**PROBLEM REQUIREMENTS**
When a line of the entries below contains "mult", it counts once; state how many such lines there are and nothing else.

**AVAILABLE RECORDS**
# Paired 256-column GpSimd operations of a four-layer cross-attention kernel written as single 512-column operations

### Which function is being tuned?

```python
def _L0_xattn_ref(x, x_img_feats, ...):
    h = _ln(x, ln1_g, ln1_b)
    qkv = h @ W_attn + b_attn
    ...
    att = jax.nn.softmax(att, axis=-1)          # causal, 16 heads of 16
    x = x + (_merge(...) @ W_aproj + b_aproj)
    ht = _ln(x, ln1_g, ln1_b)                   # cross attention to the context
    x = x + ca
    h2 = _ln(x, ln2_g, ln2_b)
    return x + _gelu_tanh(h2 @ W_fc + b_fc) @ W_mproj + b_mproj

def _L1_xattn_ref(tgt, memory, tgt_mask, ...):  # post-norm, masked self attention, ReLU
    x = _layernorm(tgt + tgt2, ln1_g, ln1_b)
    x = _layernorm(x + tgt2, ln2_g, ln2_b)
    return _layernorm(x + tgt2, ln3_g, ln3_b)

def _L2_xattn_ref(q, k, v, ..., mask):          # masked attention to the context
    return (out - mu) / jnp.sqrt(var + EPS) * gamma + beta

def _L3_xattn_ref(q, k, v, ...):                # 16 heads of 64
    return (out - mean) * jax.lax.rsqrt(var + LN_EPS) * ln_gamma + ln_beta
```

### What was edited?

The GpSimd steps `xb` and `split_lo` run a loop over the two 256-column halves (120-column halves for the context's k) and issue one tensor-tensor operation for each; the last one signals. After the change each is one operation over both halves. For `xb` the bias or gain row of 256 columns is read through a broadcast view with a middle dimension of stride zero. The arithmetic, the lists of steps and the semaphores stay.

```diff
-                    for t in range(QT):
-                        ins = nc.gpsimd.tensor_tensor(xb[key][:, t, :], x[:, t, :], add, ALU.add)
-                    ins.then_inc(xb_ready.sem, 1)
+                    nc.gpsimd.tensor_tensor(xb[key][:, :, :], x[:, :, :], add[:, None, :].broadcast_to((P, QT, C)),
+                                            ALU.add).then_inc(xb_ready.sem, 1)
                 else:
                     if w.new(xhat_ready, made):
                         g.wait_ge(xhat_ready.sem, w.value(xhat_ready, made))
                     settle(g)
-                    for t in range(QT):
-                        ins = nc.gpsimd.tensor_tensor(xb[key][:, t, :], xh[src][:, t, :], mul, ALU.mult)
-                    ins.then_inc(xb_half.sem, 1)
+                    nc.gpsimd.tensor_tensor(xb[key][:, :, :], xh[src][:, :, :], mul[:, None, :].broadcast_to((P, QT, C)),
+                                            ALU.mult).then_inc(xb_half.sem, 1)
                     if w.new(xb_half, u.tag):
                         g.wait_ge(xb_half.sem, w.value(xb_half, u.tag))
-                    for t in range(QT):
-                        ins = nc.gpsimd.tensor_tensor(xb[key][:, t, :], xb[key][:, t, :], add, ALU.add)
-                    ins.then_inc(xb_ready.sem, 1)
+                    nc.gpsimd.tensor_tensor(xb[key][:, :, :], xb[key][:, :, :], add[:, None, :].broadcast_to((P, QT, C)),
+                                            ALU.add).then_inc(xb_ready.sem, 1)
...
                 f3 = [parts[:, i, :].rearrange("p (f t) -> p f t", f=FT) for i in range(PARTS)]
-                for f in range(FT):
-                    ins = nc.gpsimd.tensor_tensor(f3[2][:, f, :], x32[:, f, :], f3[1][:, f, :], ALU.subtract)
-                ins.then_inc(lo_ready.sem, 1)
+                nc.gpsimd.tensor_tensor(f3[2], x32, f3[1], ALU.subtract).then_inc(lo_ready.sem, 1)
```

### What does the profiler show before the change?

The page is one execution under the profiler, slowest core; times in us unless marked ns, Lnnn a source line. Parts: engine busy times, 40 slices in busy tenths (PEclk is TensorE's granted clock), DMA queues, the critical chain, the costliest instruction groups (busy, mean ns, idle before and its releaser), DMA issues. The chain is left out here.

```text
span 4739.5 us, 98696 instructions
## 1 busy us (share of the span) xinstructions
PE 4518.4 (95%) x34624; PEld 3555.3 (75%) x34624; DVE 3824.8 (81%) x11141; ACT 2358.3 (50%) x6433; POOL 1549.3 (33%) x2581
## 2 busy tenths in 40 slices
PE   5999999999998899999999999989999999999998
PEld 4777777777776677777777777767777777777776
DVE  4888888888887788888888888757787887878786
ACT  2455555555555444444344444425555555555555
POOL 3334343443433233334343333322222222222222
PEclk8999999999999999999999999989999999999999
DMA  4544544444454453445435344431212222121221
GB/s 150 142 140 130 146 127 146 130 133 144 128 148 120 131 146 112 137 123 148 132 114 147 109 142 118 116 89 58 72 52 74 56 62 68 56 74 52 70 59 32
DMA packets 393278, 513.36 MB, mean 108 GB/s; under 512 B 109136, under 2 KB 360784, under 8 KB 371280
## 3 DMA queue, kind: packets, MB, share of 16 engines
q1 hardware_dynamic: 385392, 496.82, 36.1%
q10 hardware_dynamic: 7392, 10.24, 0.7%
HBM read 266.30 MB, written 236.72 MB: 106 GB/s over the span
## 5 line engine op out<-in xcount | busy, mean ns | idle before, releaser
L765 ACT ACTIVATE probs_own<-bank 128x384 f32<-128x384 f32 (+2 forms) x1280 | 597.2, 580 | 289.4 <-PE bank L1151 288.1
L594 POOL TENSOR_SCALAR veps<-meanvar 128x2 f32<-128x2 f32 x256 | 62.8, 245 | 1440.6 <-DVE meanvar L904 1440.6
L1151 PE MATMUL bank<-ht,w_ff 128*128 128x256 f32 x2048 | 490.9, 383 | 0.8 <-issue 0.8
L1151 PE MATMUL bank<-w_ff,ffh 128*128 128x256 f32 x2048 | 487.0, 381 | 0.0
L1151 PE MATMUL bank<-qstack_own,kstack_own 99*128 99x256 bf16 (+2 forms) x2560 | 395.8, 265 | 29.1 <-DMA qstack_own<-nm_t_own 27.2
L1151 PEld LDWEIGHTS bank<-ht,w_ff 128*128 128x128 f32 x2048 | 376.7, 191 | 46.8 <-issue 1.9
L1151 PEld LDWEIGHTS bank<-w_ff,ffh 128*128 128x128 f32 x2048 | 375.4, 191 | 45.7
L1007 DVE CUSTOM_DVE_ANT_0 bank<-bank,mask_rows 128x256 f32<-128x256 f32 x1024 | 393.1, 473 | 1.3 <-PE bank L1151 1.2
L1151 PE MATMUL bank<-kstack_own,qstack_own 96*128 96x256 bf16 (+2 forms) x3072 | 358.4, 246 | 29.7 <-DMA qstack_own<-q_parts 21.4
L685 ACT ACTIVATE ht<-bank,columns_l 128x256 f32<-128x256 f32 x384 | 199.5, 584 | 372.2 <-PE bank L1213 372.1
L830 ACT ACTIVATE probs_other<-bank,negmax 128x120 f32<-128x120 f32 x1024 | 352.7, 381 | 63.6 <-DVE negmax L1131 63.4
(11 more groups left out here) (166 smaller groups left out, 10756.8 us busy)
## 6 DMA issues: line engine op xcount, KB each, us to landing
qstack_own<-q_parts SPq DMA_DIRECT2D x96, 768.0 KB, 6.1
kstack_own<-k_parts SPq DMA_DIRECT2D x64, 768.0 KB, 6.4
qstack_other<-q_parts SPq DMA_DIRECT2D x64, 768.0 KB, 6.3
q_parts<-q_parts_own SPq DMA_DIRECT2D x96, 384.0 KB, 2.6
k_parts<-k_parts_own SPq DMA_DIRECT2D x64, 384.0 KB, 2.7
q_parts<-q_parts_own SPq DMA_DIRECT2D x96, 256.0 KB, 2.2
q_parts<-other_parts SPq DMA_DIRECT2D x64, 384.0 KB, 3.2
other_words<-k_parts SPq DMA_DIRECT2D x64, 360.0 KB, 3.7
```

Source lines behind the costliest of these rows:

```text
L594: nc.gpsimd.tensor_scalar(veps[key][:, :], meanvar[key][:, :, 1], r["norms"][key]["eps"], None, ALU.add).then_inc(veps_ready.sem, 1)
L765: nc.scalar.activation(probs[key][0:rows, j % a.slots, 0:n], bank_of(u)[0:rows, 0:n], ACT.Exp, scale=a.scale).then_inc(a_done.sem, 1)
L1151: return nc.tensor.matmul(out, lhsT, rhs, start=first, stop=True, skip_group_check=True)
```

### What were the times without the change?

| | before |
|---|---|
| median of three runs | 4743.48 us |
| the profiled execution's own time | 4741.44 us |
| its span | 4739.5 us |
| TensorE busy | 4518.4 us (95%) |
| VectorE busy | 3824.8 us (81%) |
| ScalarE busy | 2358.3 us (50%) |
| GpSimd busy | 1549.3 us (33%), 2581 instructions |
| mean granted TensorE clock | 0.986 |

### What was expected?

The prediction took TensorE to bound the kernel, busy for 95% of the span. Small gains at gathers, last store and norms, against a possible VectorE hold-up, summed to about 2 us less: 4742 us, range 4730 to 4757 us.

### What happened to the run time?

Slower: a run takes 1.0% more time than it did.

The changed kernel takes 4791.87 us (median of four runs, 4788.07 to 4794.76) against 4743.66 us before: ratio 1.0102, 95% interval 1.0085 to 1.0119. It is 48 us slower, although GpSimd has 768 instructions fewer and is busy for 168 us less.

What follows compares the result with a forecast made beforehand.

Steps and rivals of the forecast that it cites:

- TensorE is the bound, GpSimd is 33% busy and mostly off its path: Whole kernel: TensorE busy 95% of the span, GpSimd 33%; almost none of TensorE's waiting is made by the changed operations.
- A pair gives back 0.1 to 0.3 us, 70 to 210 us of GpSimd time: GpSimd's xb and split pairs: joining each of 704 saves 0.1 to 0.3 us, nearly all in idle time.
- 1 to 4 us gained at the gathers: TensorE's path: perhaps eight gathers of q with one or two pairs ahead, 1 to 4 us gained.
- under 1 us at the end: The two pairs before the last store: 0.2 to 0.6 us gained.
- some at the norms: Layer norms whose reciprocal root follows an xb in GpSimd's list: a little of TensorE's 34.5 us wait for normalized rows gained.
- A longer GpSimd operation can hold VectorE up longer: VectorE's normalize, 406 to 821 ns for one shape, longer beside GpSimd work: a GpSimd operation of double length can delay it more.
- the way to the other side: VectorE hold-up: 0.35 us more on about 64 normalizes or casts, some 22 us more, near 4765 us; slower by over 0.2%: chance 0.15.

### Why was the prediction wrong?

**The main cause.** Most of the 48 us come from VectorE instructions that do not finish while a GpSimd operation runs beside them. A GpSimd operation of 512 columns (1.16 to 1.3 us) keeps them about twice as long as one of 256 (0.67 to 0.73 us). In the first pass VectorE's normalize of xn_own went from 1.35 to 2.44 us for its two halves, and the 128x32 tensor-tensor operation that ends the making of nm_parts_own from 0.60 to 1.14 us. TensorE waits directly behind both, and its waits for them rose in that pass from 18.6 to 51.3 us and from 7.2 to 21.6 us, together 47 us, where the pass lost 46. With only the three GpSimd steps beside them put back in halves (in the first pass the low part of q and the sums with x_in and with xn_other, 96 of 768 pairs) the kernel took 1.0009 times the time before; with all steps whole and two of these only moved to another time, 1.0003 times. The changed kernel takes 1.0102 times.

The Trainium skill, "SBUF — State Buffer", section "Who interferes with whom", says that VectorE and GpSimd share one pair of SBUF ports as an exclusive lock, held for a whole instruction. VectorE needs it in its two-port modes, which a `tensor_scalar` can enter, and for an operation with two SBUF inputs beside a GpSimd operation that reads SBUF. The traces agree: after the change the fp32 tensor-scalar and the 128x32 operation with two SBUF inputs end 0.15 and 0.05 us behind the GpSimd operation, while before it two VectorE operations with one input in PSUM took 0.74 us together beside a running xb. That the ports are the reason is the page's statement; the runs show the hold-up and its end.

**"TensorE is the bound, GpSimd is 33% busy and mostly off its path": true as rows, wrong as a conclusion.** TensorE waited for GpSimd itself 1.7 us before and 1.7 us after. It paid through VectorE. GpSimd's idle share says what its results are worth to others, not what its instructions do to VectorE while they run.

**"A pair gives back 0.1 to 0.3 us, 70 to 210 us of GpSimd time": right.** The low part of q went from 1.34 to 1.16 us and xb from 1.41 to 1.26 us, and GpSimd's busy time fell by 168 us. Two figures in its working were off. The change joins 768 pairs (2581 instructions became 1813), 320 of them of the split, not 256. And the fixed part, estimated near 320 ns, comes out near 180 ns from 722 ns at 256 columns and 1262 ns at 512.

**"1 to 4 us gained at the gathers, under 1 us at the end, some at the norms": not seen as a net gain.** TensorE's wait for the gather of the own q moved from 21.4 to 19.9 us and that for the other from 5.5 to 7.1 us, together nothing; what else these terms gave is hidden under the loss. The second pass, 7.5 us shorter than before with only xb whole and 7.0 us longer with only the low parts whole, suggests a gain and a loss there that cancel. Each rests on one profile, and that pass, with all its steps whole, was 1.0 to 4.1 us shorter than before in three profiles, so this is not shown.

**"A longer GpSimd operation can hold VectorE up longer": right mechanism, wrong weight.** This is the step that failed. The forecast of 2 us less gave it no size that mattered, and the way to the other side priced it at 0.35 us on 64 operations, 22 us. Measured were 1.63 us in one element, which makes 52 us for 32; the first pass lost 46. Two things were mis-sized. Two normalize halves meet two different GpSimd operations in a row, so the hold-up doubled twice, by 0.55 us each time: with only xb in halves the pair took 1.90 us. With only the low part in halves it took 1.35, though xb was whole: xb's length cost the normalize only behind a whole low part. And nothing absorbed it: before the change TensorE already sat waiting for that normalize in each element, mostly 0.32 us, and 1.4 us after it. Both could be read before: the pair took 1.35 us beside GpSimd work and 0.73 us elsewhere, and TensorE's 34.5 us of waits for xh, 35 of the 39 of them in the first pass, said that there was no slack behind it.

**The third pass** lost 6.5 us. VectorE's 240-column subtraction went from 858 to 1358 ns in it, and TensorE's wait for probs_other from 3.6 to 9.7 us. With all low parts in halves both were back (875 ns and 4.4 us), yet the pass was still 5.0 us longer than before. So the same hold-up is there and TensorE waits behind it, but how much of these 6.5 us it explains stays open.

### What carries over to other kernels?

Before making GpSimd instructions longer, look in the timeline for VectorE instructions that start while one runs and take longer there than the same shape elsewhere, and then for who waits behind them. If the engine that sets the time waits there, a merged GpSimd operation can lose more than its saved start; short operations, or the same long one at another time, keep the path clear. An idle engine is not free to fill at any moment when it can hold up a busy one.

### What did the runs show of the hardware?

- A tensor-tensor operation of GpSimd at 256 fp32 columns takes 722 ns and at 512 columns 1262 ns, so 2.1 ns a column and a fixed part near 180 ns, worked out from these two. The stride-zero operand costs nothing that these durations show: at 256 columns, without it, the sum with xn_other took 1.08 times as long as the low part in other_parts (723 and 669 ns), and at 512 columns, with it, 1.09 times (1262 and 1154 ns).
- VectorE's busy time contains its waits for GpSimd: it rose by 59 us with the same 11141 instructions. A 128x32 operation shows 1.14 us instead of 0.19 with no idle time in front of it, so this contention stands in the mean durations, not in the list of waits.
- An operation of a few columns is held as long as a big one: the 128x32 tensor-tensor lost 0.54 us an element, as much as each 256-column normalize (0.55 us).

**TASK SOLUTION**
2